Using an algorithm to illustrate the problem using the heap scenes
leetecode-215
Introduction to the heap
Small root pile: the value of the parent node is less than or equal to the value of the child node
Large root pile: the value of the parent node is greater than or equal to the value of the child node
Heap storage
This is particularly worth mentioning, because it is related to the subsequent implementation. Generally, it is stored in an array.
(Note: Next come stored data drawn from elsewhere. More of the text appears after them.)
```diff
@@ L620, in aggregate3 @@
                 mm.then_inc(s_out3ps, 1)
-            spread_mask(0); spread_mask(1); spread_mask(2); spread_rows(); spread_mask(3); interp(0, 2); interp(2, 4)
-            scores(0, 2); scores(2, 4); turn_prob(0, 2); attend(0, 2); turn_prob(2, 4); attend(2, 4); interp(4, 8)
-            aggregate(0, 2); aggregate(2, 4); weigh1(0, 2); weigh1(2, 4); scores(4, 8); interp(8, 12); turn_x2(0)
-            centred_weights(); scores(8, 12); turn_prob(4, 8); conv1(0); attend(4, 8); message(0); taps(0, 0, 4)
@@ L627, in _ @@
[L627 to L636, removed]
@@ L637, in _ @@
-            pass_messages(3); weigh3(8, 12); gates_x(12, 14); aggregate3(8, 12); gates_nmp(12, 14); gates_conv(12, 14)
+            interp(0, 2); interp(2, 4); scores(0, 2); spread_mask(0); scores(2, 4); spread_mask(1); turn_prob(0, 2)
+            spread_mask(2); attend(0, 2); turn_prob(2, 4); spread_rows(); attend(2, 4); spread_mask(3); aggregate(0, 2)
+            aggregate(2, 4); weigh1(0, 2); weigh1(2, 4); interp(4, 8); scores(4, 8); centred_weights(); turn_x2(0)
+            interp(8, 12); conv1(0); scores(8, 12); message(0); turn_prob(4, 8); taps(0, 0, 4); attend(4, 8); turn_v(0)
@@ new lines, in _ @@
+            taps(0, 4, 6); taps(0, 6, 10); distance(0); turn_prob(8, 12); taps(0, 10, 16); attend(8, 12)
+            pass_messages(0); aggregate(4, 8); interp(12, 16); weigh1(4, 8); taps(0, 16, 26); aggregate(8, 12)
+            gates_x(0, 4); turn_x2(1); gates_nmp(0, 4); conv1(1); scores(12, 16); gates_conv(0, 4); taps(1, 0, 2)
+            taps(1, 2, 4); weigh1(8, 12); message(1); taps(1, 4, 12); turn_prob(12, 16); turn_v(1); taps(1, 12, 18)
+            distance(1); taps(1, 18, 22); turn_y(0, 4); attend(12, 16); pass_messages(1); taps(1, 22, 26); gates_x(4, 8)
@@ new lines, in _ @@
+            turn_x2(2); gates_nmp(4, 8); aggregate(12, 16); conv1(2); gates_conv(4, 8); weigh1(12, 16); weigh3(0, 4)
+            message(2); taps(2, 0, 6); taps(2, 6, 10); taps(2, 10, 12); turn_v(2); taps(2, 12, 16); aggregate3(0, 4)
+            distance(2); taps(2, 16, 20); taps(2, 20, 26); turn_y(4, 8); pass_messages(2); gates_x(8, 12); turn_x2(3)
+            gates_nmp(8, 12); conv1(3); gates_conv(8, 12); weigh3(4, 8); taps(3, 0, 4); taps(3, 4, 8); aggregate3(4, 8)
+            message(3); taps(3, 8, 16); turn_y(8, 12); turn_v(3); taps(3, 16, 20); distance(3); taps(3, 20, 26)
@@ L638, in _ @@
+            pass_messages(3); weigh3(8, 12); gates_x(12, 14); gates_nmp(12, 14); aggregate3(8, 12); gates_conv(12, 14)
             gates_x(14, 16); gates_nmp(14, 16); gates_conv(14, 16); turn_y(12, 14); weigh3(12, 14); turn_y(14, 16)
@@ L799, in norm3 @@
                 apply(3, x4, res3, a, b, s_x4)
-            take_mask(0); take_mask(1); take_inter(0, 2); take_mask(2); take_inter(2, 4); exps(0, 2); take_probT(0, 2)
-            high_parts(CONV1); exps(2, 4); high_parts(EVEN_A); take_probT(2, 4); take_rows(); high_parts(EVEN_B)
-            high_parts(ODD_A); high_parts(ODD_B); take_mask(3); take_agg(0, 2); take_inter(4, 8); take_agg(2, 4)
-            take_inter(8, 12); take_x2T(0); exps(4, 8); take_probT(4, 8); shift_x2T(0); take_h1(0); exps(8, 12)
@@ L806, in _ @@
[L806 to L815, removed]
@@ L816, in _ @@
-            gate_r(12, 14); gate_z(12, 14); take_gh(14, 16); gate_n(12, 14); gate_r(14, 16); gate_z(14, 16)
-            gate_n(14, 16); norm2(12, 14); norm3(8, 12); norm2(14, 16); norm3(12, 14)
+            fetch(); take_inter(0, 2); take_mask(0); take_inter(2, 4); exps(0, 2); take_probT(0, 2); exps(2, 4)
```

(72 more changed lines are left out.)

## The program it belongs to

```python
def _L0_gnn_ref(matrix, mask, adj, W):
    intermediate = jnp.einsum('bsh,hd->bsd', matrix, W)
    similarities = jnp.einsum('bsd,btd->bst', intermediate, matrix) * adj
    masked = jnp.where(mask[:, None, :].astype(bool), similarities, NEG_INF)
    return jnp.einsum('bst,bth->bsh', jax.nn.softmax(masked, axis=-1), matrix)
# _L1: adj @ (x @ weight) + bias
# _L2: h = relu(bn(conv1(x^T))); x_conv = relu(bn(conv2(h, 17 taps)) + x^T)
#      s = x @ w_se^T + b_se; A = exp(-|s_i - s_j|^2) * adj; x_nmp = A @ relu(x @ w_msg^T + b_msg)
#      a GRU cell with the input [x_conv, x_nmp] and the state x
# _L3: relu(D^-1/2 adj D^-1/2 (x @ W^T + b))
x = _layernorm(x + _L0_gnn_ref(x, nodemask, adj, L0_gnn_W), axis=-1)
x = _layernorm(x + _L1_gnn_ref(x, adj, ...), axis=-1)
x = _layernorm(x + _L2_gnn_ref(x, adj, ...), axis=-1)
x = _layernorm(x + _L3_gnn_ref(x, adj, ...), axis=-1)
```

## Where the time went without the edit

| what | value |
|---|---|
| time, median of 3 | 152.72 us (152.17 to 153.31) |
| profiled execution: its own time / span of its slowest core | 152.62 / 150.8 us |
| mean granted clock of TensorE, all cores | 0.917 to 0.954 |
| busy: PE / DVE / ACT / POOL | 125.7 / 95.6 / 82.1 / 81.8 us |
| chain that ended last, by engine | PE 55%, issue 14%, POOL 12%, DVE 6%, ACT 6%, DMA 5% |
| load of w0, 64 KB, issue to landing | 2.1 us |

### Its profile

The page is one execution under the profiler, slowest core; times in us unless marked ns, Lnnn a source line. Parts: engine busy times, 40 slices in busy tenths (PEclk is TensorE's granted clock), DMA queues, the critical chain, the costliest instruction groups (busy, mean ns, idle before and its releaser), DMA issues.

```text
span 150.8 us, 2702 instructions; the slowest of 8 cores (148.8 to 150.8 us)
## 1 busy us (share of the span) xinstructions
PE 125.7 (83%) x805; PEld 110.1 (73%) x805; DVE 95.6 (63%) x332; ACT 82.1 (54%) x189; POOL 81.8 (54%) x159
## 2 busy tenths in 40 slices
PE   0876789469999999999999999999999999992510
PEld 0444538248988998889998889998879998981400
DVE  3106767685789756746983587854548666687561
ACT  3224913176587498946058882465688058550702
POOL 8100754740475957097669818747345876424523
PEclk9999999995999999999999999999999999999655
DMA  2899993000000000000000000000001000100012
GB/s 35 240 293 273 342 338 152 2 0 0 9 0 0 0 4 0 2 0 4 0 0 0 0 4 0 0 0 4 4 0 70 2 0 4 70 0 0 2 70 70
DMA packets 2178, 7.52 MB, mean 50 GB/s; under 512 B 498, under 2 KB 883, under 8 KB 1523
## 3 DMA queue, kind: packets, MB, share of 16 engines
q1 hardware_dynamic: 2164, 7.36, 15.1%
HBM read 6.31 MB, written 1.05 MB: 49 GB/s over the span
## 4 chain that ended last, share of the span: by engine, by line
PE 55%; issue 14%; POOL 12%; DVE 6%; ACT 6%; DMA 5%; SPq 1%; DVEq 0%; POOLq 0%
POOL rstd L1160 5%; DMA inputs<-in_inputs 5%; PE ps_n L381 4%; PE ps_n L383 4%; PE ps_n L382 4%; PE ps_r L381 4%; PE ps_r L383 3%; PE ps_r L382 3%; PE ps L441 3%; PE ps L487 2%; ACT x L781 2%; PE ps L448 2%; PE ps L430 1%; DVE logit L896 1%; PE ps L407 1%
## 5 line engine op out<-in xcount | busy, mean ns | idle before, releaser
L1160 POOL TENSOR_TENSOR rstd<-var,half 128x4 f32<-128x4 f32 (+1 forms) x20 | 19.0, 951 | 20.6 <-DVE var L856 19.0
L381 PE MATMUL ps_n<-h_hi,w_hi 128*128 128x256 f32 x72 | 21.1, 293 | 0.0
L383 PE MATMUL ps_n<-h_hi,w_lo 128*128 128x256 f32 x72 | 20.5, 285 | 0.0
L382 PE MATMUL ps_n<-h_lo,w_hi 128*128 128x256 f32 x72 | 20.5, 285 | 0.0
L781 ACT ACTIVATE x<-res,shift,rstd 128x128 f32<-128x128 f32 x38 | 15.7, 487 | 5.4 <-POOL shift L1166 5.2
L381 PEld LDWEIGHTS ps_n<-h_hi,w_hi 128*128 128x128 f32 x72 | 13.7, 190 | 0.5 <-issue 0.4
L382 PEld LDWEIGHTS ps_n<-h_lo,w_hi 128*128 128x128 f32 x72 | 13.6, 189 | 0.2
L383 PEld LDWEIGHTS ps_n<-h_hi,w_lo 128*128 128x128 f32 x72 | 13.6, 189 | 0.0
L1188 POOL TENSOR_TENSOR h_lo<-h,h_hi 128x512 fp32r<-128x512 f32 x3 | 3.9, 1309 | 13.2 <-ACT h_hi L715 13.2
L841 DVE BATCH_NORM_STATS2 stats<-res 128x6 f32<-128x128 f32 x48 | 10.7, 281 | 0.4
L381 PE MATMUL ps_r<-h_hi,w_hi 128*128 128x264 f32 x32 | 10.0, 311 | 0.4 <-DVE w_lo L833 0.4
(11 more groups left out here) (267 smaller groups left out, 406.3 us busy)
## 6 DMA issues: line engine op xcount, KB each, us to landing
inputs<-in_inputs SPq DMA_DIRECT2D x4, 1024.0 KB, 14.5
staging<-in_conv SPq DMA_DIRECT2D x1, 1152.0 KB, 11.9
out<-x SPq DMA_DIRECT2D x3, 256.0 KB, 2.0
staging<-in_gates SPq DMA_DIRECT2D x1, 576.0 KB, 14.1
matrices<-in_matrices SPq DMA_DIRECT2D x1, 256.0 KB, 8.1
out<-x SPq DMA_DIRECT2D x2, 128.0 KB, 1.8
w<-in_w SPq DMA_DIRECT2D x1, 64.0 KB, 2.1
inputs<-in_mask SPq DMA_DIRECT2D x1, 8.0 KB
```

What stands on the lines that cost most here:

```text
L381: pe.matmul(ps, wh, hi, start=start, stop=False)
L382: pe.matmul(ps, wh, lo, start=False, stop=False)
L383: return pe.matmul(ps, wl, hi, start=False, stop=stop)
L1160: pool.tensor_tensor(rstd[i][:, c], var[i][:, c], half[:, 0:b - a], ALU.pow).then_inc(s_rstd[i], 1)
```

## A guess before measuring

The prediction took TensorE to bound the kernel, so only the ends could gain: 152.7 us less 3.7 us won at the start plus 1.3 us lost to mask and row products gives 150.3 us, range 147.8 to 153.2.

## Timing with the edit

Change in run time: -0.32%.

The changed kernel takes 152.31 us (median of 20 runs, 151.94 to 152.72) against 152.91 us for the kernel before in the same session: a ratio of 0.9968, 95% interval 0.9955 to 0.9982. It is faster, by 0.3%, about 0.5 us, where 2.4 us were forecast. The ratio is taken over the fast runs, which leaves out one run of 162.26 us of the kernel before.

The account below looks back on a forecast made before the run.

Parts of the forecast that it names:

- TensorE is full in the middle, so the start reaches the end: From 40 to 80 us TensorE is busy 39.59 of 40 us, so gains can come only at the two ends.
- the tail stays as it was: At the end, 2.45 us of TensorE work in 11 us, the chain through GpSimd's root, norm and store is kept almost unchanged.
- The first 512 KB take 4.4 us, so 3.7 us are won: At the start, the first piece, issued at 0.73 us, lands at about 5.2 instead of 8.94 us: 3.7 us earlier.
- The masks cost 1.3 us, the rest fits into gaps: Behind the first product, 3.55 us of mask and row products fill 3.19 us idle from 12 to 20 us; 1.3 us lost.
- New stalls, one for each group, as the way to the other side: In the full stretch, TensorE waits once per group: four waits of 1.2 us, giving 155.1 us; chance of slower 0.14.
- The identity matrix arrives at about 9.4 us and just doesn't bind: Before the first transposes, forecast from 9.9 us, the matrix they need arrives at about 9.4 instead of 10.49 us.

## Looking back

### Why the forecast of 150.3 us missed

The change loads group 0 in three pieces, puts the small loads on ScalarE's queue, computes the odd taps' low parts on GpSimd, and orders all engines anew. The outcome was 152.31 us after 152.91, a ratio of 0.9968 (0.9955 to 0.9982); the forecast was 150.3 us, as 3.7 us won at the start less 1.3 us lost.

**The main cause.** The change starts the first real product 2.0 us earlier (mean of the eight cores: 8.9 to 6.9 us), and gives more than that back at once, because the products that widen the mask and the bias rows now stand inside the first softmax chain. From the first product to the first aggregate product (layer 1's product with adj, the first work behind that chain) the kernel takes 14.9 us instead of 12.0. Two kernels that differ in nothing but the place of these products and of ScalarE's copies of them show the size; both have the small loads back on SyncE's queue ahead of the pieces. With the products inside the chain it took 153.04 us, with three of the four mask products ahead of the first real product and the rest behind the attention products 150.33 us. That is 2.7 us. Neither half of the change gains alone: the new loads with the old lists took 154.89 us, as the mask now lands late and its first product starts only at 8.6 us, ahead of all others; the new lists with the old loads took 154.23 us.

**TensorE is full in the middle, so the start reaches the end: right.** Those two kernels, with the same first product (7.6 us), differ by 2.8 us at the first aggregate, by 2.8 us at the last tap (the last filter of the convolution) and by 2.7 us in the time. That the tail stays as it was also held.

The priority queue in Java is stored in an Object[] array; although the heap is a complete binary tree, it is generally not stored in a tree structure, precisely because it is a complete binary tree, which has many special properties. It happens to be stored in an array.
The most critical properties here are:
1) The subscript of the parent node of node i is (i–1)/2;
2) The subscripts of the left and right child nodes of node i are 2 * i + 1 and 2 * i + 2 respectively
Heap operation
Insert: Insert at the end of the heap, and then adjust from bottom to top; adjust it once to become orderly, and the time complexity is o(logn)
private static void siftUp(int[] heap, int i) {
if (i <= 0) return;
// 父节点
int parent = (i - 1) / 2;
if (heap[parent] > heap[i]) {
int t = heap[i];
heap[i] = heap[parent];
heap[parent] = t;
siftUp(heap, parent); // 递归往上
}
}
Delete: Generally pop up the top element of the heap, then replace the top element with the last element, and then adjust downwards. The time complexity is also o(logn)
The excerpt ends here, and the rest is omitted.